◆ **Data for the task**
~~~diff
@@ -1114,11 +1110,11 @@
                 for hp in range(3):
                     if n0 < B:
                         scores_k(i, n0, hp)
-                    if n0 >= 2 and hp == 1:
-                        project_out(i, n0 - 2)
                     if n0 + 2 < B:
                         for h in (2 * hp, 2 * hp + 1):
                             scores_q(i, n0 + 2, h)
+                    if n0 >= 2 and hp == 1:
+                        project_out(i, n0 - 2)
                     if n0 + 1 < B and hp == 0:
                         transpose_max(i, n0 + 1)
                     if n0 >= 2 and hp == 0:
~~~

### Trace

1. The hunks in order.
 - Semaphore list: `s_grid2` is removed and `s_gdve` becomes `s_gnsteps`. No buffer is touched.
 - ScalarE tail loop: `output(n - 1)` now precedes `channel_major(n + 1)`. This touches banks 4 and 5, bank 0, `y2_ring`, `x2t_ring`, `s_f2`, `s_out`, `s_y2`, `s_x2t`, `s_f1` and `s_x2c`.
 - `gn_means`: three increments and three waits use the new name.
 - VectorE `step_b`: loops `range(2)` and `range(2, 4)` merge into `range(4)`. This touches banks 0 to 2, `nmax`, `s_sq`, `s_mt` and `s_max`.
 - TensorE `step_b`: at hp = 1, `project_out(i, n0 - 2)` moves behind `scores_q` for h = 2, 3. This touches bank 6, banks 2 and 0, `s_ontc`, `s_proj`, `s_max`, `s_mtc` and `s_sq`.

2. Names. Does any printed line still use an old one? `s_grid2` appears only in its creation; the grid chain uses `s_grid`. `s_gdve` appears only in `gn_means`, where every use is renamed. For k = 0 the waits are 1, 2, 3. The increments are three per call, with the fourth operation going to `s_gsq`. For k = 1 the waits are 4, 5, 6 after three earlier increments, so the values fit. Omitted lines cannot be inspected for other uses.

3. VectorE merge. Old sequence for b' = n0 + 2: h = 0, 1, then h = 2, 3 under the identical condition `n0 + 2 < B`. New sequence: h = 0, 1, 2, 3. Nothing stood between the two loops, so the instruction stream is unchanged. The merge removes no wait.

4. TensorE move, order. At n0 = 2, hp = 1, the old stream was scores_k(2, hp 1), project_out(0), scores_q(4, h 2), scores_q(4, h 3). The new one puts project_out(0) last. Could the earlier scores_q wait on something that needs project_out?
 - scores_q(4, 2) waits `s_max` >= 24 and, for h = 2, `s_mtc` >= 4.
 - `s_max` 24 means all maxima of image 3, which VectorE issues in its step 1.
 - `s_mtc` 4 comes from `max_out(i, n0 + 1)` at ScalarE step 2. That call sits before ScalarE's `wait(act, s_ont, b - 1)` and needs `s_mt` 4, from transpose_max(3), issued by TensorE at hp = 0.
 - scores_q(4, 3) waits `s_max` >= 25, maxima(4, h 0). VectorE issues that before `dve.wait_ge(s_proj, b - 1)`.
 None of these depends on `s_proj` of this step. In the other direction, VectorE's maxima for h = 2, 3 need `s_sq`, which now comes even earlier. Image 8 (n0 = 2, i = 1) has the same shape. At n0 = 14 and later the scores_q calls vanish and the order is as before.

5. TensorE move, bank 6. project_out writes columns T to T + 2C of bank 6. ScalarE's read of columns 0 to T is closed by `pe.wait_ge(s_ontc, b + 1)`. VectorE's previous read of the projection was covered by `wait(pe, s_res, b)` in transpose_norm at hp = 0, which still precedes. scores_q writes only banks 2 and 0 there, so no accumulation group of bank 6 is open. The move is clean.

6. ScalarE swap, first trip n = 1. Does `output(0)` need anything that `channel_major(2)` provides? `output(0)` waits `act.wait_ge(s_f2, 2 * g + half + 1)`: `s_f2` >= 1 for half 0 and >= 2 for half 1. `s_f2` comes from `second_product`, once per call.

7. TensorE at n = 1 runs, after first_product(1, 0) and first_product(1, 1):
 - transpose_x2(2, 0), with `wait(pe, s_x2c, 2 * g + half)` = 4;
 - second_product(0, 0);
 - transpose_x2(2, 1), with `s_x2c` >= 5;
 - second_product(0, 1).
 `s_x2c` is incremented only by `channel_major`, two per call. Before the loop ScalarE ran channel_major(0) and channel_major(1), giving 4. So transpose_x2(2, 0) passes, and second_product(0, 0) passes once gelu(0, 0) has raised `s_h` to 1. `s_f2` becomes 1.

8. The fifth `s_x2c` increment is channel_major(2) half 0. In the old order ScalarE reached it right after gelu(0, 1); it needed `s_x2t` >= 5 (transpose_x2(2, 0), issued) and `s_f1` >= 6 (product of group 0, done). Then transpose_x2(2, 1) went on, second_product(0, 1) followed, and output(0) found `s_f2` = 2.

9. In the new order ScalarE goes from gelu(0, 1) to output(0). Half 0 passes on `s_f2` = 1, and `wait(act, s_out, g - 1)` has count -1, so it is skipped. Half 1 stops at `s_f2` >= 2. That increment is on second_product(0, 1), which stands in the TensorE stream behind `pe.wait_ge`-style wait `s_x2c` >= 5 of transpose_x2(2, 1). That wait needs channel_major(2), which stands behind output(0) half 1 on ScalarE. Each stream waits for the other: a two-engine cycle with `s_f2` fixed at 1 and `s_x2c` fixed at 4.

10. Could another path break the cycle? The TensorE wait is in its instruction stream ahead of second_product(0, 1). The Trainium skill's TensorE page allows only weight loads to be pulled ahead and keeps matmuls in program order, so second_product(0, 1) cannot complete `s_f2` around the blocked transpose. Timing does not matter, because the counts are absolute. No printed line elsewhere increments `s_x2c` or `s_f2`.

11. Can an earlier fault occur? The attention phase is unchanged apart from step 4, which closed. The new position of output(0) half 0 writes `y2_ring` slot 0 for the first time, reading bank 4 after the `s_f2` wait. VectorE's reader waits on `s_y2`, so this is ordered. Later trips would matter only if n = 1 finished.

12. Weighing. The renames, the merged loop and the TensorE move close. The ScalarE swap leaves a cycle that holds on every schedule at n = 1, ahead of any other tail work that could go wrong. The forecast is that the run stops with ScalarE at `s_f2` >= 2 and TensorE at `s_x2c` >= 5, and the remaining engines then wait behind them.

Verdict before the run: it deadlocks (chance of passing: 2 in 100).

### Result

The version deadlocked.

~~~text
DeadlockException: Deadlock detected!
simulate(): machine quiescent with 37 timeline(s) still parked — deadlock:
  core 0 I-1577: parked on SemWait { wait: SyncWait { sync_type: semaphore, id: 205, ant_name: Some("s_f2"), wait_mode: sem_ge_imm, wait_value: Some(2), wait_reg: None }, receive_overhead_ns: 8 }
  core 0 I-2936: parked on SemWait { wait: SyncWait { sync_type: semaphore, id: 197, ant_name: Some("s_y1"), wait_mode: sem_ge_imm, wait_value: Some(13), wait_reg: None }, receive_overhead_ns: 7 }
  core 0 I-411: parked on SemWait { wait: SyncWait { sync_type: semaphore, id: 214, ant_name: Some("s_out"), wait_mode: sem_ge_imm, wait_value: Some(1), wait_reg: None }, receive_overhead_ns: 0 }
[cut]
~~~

◆ **What needs to be done**
Go over the listing above and copy out each line that includes "still".

◆ **Output below**
2. Names. Does any printed line still use an old one? `s_grid2` appears only in its creation; the grid chain uses `s_grid`. `s_gdve` appears only in `gn_means`, where every use is renamed. For k = 0 the waits are 1, 2, 3. The increments are three per call, with the fourth operation going to `s_gsq`. For k = 1 the waits are 4, 5, 6 after three earlier increments, so the values fit. Omitted lines cannot be inspected for other uses.
5. TensorE move, bank 6. project_out writes columns T to T + 2C of bank 6. ScalarE's read of columns 0 to T is closed by `pe.wait_ge(s_ontc, b + 1)`. VectorE's previous read of the projection was covered by `wait(pe, s_res, b)` in transpose_norm at hp = 0, which still precedes. scores_q writes only banks 2 and 0 there, so no accumulation group of bank 6 is open. The move is clean.
simulate(): machine quiescent with 37 timeline(s) still parked — deadlock:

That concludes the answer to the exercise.